26. The First English Literature


The history of English Literature begins with the Germanic tradition of the Anglo-Saxon settlers. Beowulf is
the earliest and most popular work in Old English Literature. As the Normans conquested England, Middle
English replaced the Old English and was used by the father of English Literature, Geoffrey Chaucer in his
famous work, The Canterbury Tales. William Shakespeare came to be considered as the most iconic and
greatest writer in the history of English Literature as he is revered for his legendary plays and sonnets. Also,
download the history of English Literature PDF to read about the exciting history and evolution of the greatest
literary works.The oldest English literature was in Old English which is the earliest form of English and is a
set of Anglo-Frisian dialects. The history of English Literature is spread over different eras including Old
English or Anglo Saxon, The Renaissance, Victorian Era, Modern Era, Postmodern era, amongst others.
The most important 8 periods of English Literature are: 1. Old English (Anglo-Saxon Period): 450–1066; 2.
Middle English Period: 1066-1500; 3. Renaissance: 1500-1600; 4. Neoclassical Period: 1600-1785; 5.
Romantic Period: 1785-1832; 6. Victorian Age: 1832-1901; 7. Edwardian Period: 1901-1914; 8.
Georgian Period: 1910-1936; 9. Modern Period: Early 20th century; 10. Postmodern Period: Mid-20th
century. Geoffrey Chaucer Geoffrey Chaucer (c.1340s – 25 October 1400) was an English poet, author, and
civil servant best known for The Canterbury, who is the first father of English literature.

27. Anglo-Norman literature


Anglo-Norman literature was a verse literature in which we find a love for word play. The tone was lighter
and the themes romantic. Even when the subject was an imaginary historical or religious figure, the overall
effect remained romantic. Imagination and fancy ruled the day. These were stories of love and adventure.
Geoffrey of Monmouth related the tale of King Arthur. Soon other found the Arthurian legend great fodder for
their stories. Even historical accounts lost their “factual” presentation. Layamon told the history of Britain in
rhyme. “Layamon’s Brut (ca. 1190-1215) is a Middle English poem. At a little over 16,000 lines, it was the
first historiography written in English since the Anglo-Saxon Chronicle.The story line for Brut follows the
mythical founder of Britain, Brutus of Troy. It is based on the Anglo-Norman poem, Roman de Brut by Wace,
which was a version of Geoffrey of Monmouth’s Latin Historia Regum Britanniae. “The versification of the
Brut has proven extremely difficult to characterise.
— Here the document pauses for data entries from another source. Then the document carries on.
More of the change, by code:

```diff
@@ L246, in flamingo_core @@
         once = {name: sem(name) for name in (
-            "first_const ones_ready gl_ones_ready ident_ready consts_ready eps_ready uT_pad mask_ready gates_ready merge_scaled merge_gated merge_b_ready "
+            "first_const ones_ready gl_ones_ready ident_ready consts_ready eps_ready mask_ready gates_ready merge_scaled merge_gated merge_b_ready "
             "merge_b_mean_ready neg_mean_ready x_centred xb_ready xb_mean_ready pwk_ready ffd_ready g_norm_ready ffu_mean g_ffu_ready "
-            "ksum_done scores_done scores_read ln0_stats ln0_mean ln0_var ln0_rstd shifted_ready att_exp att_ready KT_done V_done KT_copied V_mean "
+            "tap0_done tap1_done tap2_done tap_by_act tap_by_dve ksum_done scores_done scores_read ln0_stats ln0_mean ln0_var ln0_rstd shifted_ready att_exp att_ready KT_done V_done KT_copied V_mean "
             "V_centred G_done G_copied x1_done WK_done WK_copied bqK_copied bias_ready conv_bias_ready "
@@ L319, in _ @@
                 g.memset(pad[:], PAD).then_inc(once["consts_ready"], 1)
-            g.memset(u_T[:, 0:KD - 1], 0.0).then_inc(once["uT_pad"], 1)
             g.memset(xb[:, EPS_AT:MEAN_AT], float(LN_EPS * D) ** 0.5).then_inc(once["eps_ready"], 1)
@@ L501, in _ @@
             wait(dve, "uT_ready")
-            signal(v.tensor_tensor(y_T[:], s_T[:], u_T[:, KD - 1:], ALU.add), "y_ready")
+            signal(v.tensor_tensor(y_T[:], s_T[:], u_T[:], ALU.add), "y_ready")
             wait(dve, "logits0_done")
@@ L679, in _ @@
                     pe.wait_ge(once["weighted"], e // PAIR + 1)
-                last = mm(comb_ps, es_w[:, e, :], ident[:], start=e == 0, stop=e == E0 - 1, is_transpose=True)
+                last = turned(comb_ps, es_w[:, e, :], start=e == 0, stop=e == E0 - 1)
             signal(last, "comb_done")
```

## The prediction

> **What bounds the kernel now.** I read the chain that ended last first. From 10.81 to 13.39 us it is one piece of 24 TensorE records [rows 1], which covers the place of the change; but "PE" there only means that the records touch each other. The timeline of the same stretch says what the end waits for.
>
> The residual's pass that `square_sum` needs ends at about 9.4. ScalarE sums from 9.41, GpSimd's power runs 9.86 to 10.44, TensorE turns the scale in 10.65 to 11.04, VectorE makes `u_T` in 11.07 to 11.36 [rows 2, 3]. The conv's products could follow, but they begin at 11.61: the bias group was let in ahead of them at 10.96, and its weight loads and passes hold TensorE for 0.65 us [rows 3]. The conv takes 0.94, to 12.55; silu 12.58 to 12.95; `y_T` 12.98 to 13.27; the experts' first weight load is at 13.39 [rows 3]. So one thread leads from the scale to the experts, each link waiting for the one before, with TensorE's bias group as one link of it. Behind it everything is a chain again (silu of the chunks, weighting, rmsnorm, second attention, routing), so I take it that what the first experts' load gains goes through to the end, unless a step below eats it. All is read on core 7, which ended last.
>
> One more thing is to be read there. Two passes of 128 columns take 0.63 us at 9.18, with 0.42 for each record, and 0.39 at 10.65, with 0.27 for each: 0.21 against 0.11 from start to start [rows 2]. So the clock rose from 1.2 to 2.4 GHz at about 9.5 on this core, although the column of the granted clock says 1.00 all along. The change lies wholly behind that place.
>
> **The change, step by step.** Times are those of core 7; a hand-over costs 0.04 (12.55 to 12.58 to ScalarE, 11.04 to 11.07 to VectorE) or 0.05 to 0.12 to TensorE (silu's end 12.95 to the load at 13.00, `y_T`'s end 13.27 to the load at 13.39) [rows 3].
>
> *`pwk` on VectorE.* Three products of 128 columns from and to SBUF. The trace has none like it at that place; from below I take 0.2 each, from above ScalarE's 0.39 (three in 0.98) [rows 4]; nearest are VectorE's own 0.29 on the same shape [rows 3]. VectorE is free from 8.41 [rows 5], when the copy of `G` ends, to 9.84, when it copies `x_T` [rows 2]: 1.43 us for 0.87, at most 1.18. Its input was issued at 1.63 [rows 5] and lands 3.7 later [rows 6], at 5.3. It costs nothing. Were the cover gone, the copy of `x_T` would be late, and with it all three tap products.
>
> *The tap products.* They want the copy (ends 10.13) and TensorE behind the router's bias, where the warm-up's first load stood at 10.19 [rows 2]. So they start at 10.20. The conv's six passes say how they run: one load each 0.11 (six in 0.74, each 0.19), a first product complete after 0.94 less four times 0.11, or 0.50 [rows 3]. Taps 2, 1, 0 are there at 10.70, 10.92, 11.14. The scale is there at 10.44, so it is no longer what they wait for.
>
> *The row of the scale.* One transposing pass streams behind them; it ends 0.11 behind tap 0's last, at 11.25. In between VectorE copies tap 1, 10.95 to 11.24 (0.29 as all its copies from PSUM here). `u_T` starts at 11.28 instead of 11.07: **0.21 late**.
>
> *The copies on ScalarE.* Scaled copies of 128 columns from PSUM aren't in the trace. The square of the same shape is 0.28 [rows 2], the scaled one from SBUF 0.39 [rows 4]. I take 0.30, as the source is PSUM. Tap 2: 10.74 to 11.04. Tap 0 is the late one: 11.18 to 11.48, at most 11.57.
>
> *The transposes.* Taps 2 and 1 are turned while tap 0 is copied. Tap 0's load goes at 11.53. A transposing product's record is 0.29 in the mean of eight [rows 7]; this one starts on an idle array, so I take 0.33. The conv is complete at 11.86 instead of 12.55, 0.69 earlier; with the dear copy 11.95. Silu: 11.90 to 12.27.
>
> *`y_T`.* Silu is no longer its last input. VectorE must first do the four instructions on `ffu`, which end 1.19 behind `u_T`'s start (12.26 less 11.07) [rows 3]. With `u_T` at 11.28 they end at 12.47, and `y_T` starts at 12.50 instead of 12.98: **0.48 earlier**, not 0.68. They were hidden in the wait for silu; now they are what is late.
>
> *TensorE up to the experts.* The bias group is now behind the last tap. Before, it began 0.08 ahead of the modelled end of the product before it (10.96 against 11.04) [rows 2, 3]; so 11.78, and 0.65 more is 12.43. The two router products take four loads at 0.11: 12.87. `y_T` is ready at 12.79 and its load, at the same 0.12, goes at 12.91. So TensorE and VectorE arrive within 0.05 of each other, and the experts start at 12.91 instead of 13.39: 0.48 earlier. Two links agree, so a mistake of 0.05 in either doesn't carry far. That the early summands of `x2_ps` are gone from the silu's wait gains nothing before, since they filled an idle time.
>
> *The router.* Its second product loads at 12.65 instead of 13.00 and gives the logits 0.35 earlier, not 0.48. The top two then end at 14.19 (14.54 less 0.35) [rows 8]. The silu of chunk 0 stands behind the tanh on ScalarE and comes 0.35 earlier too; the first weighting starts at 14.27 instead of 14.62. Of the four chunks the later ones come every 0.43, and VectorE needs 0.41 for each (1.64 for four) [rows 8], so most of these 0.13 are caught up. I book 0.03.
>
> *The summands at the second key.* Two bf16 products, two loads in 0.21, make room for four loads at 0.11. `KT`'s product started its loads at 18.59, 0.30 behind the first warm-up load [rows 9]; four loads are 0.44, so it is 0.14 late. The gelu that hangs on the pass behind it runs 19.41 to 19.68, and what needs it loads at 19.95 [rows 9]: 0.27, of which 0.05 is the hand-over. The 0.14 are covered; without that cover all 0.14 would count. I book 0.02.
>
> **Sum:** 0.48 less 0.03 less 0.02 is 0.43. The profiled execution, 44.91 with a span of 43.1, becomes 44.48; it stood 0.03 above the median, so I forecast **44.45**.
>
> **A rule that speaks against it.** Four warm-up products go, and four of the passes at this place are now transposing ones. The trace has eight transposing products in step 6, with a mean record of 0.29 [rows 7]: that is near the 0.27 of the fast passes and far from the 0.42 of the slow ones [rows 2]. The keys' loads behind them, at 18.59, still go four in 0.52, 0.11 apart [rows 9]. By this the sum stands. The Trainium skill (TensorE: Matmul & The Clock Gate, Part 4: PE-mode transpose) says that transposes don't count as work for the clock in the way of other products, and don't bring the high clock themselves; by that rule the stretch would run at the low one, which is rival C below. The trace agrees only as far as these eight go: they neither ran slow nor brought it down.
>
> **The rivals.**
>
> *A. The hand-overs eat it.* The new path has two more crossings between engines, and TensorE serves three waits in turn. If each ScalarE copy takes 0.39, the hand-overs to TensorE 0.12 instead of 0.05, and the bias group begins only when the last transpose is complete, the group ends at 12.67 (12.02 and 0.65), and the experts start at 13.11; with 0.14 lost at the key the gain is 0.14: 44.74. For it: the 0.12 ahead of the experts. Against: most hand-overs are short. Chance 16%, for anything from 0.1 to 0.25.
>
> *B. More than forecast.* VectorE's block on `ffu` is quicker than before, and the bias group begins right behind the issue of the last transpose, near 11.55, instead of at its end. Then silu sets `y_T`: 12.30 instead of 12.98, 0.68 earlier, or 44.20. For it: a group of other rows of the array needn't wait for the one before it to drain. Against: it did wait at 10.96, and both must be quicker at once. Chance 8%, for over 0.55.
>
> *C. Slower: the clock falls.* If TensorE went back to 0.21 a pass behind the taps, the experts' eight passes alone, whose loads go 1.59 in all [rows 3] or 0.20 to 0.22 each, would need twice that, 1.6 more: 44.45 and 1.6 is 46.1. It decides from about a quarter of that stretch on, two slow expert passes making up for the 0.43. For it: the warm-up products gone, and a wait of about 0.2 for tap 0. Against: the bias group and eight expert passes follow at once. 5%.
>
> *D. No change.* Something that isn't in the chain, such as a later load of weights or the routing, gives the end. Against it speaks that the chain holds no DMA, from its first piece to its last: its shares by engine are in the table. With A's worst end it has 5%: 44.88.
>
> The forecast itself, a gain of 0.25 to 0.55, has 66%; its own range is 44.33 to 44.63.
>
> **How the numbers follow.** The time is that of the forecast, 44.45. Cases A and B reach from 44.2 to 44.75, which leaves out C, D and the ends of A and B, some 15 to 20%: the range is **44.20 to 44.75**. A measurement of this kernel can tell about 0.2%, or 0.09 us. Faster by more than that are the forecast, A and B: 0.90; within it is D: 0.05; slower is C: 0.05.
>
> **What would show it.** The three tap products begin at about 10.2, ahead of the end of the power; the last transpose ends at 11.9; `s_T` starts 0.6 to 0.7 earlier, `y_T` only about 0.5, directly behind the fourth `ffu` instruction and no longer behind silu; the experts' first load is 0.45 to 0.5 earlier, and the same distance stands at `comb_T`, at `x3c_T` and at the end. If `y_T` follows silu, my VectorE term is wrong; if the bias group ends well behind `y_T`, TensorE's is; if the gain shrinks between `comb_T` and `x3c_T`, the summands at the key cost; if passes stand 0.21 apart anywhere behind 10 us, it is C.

Written in a loose alliterative style, sporadically deploying
rhyme as well as a caesural pause between the hemistichs of a line, it is perhaps closer to the rhythmical prose
of Ælfric of Eynsham than to verse, especially in comparison with later alliterative writings such as Sir
Gawain and the Green Knight and Piers Plowman. Layamon’s alliterating verse is difficult to analyse,
seemingly avoiding the more formalised styles of the later poets.“Layamon’s Middle English at times includes
modern Anglo-Norman language: the scholar Roger Loomis counted 150 words derived from Anglo-Norman
in its 16,000 long-lines. It is remarkable for itsabundant Anglo-Saxon vocabulary; deliberately archaic Saxon
forms that were quaint even by Anglo-Saxon standards. Imitations in the Brut of certain stylistic and prosodic
features of Old English alliterative verse show a knowledge and interest in preserving its conventions.”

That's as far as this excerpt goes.